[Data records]
__________________________________________________

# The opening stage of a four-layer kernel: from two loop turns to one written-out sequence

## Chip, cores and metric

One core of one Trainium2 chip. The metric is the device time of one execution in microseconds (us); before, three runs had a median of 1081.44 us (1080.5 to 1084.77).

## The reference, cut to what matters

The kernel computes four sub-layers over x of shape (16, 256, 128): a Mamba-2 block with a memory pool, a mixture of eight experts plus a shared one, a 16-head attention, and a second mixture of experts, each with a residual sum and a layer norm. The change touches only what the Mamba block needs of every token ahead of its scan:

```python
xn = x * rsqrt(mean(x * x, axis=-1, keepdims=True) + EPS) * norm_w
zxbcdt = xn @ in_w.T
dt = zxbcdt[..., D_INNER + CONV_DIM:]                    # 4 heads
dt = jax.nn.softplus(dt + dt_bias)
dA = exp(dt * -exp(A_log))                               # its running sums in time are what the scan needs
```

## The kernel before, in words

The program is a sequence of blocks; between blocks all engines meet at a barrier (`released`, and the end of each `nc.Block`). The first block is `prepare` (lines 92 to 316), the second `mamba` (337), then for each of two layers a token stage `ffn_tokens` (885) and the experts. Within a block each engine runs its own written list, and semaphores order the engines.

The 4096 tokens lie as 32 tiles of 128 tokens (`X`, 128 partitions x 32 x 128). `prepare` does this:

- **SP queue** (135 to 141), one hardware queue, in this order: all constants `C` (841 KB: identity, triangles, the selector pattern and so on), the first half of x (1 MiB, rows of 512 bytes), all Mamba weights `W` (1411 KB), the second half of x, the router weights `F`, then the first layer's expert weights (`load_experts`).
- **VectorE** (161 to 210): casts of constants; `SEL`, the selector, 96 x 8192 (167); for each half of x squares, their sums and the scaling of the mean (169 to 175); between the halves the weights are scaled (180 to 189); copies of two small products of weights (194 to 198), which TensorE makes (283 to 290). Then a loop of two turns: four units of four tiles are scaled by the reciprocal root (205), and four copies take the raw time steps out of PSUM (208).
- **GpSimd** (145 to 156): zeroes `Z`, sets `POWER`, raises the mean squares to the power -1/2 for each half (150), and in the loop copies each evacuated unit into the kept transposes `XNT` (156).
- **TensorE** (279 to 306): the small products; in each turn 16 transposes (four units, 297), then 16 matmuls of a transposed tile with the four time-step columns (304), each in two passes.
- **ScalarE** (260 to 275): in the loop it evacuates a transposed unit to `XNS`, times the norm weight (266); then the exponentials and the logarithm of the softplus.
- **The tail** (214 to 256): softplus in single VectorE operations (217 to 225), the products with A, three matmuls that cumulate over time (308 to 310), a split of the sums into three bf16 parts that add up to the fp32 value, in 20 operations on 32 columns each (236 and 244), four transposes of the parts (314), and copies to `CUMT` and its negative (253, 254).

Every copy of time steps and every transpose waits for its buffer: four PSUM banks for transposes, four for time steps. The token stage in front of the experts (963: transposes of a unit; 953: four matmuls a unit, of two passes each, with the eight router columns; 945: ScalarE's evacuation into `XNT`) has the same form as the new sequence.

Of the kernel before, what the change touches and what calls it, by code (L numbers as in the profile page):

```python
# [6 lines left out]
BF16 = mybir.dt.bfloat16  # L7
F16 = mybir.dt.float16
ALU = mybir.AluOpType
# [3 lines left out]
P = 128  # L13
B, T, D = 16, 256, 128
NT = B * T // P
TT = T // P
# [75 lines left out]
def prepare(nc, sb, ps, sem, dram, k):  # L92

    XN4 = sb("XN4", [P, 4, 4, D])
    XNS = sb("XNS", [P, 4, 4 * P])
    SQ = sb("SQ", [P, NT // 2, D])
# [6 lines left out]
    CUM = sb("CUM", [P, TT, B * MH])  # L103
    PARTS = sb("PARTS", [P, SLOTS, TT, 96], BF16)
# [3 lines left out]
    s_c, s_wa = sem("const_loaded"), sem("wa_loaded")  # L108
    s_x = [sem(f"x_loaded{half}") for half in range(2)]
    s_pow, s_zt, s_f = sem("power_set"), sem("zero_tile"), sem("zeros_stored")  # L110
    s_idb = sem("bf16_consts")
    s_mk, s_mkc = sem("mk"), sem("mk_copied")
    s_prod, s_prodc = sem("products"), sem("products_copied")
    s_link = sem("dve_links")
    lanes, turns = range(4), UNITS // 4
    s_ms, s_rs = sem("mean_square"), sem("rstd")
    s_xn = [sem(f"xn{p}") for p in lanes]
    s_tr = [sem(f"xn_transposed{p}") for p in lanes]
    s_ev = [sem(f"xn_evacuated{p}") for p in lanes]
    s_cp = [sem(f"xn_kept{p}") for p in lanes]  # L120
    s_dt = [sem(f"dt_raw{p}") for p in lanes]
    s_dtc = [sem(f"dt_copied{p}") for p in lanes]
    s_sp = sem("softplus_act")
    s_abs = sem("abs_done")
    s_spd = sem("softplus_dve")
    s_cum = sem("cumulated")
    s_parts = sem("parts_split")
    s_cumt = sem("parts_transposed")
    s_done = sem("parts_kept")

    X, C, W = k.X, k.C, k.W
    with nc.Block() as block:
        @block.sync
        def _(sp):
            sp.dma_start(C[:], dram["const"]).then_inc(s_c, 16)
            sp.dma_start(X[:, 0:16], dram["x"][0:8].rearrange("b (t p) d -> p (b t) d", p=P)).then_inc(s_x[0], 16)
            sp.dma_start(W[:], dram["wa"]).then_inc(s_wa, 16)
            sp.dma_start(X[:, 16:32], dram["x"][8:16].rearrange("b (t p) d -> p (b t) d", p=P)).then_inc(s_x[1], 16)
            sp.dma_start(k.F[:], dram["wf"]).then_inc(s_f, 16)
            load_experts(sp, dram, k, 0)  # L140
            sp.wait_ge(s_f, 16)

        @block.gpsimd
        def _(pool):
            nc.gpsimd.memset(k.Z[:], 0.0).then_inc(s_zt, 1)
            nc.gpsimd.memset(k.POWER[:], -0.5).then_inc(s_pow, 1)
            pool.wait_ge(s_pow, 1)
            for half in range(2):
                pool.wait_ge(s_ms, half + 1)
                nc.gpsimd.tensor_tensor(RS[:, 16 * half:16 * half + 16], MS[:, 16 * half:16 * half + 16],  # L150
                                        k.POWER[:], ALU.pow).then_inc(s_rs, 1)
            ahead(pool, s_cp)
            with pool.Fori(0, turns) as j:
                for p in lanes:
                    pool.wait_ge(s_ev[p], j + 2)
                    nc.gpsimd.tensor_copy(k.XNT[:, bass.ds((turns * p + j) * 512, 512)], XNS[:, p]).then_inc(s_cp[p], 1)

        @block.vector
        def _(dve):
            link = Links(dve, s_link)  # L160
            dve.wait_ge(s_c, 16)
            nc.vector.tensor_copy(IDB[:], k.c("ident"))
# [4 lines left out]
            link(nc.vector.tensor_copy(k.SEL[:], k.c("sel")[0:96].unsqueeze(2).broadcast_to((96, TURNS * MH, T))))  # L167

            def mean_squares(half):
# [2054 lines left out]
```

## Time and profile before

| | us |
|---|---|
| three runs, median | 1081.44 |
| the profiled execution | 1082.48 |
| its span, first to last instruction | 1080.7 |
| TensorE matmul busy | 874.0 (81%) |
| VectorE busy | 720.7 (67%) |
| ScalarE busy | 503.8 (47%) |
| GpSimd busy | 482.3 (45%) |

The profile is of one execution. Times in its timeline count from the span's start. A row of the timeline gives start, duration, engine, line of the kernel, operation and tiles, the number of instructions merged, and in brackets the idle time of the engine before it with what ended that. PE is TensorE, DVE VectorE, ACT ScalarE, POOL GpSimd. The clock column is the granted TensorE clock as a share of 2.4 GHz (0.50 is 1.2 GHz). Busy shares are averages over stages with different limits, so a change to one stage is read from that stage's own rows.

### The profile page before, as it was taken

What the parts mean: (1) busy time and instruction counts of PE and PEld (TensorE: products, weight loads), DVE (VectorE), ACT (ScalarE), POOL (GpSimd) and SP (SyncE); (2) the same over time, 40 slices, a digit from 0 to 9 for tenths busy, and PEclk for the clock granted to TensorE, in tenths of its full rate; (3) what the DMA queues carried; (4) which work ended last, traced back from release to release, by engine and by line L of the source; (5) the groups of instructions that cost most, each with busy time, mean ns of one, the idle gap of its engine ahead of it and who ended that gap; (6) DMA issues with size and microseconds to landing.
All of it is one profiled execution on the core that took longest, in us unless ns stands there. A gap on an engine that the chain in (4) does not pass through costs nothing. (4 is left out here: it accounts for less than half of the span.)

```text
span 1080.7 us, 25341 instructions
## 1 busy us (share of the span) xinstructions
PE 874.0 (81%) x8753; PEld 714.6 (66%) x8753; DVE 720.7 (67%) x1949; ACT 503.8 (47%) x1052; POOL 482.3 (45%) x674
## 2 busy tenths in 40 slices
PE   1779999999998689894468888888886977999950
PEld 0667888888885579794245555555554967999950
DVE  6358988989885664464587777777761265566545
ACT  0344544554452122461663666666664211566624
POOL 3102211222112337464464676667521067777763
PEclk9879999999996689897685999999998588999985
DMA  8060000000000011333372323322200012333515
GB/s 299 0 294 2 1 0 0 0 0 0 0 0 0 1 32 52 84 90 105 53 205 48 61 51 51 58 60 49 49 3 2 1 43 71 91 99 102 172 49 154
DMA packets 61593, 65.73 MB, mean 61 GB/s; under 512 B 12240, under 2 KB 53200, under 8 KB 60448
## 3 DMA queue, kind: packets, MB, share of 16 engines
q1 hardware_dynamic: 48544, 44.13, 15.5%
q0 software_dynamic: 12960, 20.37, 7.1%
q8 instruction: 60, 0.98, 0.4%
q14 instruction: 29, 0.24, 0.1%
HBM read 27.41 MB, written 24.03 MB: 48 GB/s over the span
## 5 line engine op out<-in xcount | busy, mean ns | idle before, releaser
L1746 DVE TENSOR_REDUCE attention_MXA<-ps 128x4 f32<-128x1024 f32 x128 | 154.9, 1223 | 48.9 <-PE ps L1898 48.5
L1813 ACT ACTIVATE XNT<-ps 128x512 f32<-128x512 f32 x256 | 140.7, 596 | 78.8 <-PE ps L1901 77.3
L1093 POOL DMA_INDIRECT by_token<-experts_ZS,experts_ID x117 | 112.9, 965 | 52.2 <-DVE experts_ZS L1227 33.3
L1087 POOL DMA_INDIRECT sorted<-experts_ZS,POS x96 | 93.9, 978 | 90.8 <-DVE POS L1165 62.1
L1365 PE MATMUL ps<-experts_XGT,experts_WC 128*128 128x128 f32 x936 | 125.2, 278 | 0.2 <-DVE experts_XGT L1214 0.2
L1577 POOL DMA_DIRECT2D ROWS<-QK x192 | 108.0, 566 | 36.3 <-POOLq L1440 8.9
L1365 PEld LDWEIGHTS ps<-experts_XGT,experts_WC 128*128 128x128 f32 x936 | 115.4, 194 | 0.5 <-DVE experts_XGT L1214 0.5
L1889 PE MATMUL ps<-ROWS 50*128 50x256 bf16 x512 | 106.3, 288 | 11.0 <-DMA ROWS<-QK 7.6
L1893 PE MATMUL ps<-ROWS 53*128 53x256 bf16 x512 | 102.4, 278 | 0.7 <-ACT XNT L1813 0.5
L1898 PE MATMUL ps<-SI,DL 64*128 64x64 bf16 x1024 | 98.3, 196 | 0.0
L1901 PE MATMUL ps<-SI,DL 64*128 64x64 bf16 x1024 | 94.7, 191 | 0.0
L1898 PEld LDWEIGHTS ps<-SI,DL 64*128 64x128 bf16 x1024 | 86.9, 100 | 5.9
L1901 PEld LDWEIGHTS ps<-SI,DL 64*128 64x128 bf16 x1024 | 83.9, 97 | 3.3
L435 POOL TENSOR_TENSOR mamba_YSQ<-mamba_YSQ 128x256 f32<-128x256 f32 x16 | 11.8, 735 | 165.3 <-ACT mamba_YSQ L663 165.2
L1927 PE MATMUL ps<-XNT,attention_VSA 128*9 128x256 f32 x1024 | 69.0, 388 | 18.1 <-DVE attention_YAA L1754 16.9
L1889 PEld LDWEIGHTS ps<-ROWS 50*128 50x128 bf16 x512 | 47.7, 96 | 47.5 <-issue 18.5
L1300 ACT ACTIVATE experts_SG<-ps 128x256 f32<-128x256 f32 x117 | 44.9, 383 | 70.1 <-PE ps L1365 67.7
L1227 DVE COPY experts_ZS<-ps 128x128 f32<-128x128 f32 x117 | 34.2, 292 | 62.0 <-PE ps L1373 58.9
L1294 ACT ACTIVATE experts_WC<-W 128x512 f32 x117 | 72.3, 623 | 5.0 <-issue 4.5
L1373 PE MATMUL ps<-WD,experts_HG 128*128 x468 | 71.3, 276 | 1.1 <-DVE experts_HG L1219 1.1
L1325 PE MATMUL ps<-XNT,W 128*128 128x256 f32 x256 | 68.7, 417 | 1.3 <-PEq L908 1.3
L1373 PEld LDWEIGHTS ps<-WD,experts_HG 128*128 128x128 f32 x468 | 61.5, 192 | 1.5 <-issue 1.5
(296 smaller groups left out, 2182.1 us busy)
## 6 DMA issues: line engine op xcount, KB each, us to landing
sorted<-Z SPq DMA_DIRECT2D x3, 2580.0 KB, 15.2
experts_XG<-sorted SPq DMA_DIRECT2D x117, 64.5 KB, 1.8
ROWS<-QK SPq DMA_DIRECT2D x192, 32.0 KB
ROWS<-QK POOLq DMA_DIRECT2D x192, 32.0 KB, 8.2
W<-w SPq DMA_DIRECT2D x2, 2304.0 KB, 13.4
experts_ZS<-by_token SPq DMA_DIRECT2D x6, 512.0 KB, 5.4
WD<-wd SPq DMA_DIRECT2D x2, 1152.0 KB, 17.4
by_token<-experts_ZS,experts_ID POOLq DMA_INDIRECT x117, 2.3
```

__________________________________________________

**ASSIGNMENT**
Extract every line of the records above that contains the word "left".

**SOLUTION**
# [6 lines left out]
# [3 lines left out]
# [75 lines left out]
# [6 lines left out]
# [3 lines left out]
# [4 lines left out]
# [2054 lines left out]
All of it is one profiled execution on the core that took longest, in us unless ns stands there. A gap on an engine that the chain in (4) does not pass through costs nothing. (4 is left out here: it accounts for less than half of the span.)
(296 smaller groups left out, 2182.1 us busy)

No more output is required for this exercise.